O sentimento dos atleticanos que ficou após esse empate na Baixada é o de perda. O Furacão poderia perder para o poderoso River, porque já tinha vários álibis: até um dia desses, estava encaminhado para a Segunda Divisão nacional;  jogava contra o melhor time da América do Sul;  às vésperas do jogo, entre os nove jogadores que foram infectados pelo Covid, estavam o goleiro de Seleção, Santos, o seu reserva Jandrei. Então, teve que recorrer ao jovem curitibano Bento e, sem Christian no meio, ficou sem Nikão, que há anos é o núcleo de qualquer esquema.

Athletico x River Plate - as informações no tempo real do UmDois Esportes!

Mas, eis que de repente, sob a supremacia da personalidade de seu treinador Paulo Autuori, mostrou que era possível alguma coisa além da derrota. Depois de um primeiro tempo irrepreensível na ordenação do jogo (marcação e defesa), com Walter e Bissoli na etapa final, levou os Millionários à loucura.

Inteligente, Walter passou a atrair a zaga, abrindo espaços. Na primeira jogada que fez, a bola foi para um vazio que Bissoli ocupou. E o seu chute rasteiro venceu o goleiro Armani.

E o Athletico que já tinha a sua derrota anunciada e sob conforto, então passou a ganhar de 1 a 0. E, para isso, não fazia nada mais do que jogar estupidamente bem pelas circunstâncias antecedentes (contaminação). Era tão perfeito no aspecto tático pelo que o jogo exigia, que parecia vacinado, sem riscos.

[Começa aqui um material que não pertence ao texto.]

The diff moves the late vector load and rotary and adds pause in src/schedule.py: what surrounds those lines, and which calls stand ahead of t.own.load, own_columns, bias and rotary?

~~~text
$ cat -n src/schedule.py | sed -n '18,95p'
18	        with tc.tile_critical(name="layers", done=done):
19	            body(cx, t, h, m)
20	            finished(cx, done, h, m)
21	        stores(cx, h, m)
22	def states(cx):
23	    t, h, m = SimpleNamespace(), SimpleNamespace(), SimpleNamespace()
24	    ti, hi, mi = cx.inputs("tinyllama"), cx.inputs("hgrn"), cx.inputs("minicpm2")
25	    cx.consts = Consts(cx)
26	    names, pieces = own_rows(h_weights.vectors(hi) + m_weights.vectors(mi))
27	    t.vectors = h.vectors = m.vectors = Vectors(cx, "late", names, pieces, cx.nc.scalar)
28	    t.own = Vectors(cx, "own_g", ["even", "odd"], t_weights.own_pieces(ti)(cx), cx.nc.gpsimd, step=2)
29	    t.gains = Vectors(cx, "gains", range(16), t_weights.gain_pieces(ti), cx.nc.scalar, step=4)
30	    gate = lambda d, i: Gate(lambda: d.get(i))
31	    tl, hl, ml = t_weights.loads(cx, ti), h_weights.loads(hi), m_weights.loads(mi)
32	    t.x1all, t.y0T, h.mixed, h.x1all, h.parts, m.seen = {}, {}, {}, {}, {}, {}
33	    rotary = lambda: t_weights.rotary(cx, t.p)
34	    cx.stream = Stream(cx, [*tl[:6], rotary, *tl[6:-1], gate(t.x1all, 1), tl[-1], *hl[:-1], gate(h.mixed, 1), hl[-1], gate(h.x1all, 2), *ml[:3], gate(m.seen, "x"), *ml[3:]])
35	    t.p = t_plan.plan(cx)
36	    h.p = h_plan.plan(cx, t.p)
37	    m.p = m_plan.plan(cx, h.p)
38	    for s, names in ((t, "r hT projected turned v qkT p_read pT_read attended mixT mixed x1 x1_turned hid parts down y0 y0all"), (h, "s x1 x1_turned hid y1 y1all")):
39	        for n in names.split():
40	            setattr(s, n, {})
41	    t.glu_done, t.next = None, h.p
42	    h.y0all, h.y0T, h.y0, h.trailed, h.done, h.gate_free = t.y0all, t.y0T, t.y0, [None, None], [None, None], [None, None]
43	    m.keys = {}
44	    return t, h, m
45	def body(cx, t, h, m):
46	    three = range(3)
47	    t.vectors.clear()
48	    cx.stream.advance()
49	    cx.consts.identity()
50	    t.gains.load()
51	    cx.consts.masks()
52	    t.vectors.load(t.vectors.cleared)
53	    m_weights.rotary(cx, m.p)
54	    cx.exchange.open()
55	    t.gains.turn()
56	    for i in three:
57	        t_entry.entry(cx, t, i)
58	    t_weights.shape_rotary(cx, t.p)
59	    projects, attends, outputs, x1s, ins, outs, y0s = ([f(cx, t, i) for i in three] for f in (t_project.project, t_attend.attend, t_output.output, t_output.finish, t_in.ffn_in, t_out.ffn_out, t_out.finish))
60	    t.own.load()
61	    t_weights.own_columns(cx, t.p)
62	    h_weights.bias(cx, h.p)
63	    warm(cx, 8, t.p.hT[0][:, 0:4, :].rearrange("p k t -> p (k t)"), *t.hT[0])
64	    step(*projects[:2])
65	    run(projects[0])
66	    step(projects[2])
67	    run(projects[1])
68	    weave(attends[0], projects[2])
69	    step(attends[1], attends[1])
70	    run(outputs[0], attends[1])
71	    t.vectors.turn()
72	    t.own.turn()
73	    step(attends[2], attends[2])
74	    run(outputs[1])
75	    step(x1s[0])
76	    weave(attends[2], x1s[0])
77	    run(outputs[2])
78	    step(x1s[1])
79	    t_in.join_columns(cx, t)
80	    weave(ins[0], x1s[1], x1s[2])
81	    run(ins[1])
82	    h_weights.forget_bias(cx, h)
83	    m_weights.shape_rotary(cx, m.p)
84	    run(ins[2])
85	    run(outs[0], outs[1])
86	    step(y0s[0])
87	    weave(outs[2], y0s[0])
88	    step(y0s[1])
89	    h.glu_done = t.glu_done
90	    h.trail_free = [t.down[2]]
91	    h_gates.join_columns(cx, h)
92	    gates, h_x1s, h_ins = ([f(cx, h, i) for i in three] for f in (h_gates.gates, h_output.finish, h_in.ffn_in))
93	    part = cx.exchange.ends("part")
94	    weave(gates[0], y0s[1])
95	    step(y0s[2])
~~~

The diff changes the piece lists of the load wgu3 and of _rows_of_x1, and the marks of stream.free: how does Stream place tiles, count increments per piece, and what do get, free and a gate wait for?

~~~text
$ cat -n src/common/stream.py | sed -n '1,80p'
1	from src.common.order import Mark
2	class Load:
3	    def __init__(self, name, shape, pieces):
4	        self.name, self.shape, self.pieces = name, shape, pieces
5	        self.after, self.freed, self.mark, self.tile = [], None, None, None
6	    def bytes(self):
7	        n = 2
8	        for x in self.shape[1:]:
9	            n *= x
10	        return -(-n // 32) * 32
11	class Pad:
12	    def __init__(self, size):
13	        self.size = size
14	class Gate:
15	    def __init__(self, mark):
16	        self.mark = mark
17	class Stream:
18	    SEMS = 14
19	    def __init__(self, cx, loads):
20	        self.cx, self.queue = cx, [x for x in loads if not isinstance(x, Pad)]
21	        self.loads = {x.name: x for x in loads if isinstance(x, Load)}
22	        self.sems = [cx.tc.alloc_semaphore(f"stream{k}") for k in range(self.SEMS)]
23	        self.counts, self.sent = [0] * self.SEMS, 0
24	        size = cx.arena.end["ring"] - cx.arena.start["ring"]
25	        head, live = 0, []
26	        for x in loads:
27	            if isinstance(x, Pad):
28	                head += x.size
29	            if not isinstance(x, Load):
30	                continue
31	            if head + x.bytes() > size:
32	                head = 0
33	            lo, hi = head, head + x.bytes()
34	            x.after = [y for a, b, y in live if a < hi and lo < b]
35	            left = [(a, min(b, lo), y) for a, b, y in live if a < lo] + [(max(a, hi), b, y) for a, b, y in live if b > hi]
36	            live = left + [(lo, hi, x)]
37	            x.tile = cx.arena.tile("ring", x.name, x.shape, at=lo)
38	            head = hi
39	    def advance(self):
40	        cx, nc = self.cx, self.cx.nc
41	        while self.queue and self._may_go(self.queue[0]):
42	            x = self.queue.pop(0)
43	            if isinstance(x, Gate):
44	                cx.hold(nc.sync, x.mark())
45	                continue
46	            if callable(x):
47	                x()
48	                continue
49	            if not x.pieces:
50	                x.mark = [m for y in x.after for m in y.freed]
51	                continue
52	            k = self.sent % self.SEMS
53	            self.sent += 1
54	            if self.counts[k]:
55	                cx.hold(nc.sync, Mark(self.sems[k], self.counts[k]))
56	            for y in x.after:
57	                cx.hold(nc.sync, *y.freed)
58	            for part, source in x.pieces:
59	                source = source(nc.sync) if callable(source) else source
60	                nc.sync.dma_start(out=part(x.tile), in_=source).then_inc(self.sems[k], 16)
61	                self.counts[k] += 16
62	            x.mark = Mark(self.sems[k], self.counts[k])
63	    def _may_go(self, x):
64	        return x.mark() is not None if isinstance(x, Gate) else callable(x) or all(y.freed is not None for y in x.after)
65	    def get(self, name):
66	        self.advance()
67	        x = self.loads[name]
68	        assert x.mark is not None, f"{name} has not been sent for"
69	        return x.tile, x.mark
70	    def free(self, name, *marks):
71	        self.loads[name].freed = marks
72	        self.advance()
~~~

Athletico não teve como segurar o River após expulsão

Mas aí o jovem Reinaldo foi expulso, obrigando Autuori a remontar o time. Se com onze tinha que se superar para dar equilíbrio técnico e tático, com dez teve que suar sangue. Cittadini já estava sangrando há tempo.

O empate seria o corolário da pressão que o River exercia. E ele aconteceu, aos 44 minutos, na bola vindo de escanteio, passou pelo quase invulnerável Thiago Heleno, que poderia ter subido mais, para ser desviada pela cabeça de Paulo Diaz, 1x1.

Não escolho o melhor em campo. Escolho aquele que simbolizou o Furacão nesse jogo: o goleiro Bento, 21 anos. Estreando como profissional no time de infância, no lugar de Santos, goleiro de Seleção, pela Libertadores e contra o poderoso River Plate, mostrou imensas virtudes que o tempo irá consagrar. 

Essa coluna é dedicada a seus pais, que não os conheço, não sei os nomes, e não sei onde moram.